Setelah itu, giliran Ning Imaz menyampaikan tausyiah yang berfokus pada pentingnya nikmat Islam, iman, dan ihsan. Ia mengingatkan bahwa iman adalah karunia yang diberikan kepada orang-orang pilihan. Meskipun Jepang terkenal dengan kedisiplinannya, Ning Imaz menekankan pentingnya keseimbangan antara kedisiplinan dan ketetapan iman, yaitu berserah diri kepada Allah SWT, terutama ketika merasa tertekan dalam kehidupan sehari-hari di perantauan.
“Manusia diciptakan lemah, tetapi bukan berarti kita berhenti beramal dan berusaha,” kata Ning Imaz seraya mengutip QS Al-Baqarah 2:286.
لَا يُكَلِّفُ اللّٰهُ نَفْسًا اِلَّا وُسْعَهَا
“Allah tidak membebani seseorang melainkan sesuai dengan kesanggupannya.”
Selain itu, Ning Imaz juga memberikan tips untuk tetap dekat dengan Allah dalam kehidupan perantauan, yaitu dengan menyisakan ruang dalam hati untuk menyadari bahwa segala yang dimiliki saat ini hanyalah sementara.
Menutup tausyiahnya, Ning Imaz mengingatkan untuk selalu bersyukur terhadap hal-hal kecil yang ada dalam hidup, karena apresiasi terhadap hal-hal kecil akan membawa manfaat yang lebih besar. Dalam hal ini, ia menggambarkan bahwa dalam pernikahan pun, kebahagiaan pengantin baru hanya sementara, dan sisanya harus dirawat dengan sungguh-sungguh.

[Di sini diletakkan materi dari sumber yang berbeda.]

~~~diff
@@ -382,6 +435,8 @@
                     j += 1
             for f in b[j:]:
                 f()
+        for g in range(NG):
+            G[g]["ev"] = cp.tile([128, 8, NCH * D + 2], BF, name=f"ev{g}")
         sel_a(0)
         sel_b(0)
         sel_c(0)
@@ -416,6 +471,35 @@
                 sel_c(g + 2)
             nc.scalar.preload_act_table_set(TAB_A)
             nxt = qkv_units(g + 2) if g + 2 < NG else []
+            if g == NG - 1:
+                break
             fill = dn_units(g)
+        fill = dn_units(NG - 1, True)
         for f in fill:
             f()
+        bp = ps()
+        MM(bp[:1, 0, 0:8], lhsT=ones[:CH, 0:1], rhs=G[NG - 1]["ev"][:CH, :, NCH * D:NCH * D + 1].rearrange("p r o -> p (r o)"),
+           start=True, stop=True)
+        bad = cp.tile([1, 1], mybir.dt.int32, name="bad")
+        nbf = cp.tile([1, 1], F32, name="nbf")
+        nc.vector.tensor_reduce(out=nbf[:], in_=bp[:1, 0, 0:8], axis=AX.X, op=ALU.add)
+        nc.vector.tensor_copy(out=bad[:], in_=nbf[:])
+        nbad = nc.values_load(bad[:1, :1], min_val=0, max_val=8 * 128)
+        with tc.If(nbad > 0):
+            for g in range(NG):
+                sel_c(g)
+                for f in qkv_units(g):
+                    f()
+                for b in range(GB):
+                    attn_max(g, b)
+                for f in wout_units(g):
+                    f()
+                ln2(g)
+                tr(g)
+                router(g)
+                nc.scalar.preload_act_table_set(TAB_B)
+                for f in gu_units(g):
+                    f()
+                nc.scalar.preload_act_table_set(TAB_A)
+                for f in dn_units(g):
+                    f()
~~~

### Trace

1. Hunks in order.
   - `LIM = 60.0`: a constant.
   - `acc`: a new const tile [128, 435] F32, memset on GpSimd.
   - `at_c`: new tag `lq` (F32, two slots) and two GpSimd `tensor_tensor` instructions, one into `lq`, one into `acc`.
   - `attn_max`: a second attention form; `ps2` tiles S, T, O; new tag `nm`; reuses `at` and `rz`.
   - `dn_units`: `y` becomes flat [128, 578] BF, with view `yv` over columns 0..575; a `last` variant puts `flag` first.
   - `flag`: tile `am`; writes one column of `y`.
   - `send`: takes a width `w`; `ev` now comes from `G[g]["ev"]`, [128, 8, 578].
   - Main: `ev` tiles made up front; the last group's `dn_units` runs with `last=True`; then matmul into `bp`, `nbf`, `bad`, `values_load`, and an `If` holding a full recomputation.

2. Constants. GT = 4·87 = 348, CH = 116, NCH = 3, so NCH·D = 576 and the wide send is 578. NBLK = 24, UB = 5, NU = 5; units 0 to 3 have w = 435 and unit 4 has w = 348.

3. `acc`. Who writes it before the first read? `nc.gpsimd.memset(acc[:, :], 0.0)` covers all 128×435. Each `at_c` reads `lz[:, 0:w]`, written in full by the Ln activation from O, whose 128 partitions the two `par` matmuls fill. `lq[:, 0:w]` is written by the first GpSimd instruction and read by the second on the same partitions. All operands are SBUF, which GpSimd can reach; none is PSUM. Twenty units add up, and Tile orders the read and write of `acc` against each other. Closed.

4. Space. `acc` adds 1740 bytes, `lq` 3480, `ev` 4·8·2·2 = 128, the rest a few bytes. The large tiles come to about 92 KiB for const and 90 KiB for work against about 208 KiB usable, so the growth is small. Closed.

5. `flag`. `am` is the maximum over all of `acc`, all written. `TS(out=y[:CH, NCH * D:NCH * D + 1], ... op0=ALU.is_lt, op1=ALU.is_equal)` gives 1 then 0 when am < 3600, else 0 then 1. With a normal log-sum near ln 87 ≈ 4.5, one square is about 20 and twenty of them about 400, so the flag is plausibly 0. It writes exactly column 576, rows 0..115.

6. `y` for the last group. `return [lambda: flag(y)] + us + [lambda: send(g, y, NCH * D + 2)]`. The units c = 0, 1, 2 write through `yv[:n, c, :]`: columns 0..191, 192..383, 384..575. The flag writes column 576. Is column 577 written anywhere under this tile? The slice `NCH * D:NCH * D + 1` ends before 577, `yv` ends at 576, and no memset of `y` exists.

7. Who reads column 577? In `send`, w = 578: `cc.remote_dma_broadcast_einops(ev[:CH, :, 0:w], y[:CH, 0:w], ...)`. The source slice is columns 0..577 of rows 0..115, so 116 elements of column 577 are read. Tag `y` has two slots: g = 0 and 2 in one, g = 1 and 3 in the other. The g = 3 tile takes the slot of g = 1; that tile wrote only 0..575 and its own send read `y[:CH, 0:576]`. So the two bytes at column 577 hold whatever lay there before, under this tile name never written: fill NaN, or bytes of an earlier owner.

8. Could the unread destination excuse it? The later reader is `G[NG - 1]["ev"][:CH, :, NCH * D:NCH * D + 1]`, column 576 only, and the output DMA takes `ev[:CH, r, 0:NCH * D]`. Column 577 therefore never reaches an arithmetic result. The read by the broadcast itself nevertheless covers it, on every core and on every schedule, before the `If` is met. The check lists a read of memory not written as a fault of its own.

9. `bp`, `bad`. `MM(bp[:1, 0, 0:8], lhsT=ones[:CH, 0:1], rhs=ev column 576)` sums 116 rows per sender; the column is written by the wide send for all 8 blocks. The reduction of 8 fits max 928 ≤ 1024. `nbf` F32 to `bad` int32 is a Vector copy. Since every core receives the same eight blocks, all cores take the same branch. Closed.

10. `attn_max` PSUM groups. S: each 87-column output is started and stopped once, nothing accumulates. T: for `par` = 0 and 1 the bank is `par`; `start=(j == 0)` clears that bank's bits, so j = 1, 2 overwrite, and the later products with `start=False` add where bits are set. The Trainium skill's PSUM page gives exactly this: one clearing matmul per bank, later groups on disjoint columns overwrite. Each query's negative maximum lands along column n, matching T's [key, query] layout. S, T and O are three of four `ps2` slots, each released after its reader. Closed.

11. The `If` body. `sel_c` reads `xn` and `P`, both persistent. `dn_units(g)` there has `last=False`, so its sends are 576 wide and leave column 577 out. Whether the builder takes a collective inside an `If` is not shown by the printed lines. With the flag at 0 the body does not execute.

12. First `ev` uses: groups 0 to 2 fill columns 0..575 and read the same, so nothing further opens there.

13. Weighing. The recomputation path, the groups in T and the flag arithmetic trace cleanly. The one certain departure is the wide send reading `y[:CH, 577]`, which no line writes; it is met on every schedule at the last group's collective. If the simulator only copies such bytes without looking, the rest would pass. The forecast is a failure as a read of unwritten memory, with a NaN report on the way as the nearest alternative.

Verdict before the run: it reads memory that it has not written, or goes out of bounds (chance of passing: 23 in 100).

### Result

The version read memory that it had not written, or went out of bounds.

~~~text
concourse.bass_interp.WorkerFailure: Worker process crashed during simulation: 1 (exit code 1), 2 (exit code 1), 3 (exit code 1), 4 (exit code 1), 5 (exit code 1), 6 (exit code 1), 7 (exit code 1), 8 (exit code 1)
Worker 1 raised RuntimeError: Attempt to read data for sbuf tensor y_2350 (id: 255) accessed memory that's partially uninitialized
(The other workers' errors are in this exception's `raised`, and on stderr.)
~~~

“Seperti halnya fase pernikahan. Dalam rumah tangga itu kesenangan sebagai pengantin baru berlangsung kurang lebih enam bulan saja. Sisanya, kita harus merawat cinta dengan komunikasi, komitmen, tanggung jawab, dan, kematangan. Maka, jangan ada kemelekatan pada apa pun dan siapa pun di dunia ini. Tanamkan dalam hati bahwa itu semu, dan bahwa semua hal bersumber dari Allah SWT,” pungkas Ning Imaz.
Acara Ngaji Santai diakhiri dengan sesi tanya jawab yang dipenuhi antusiasme jamaah dan doa bersama yang dipimpin oleh Gus Rifqil. Kegiatan ini berjalan dengan khidmat dan menjadi ajang penguatan spiritual bagi umat Islam yang berada di Jepang.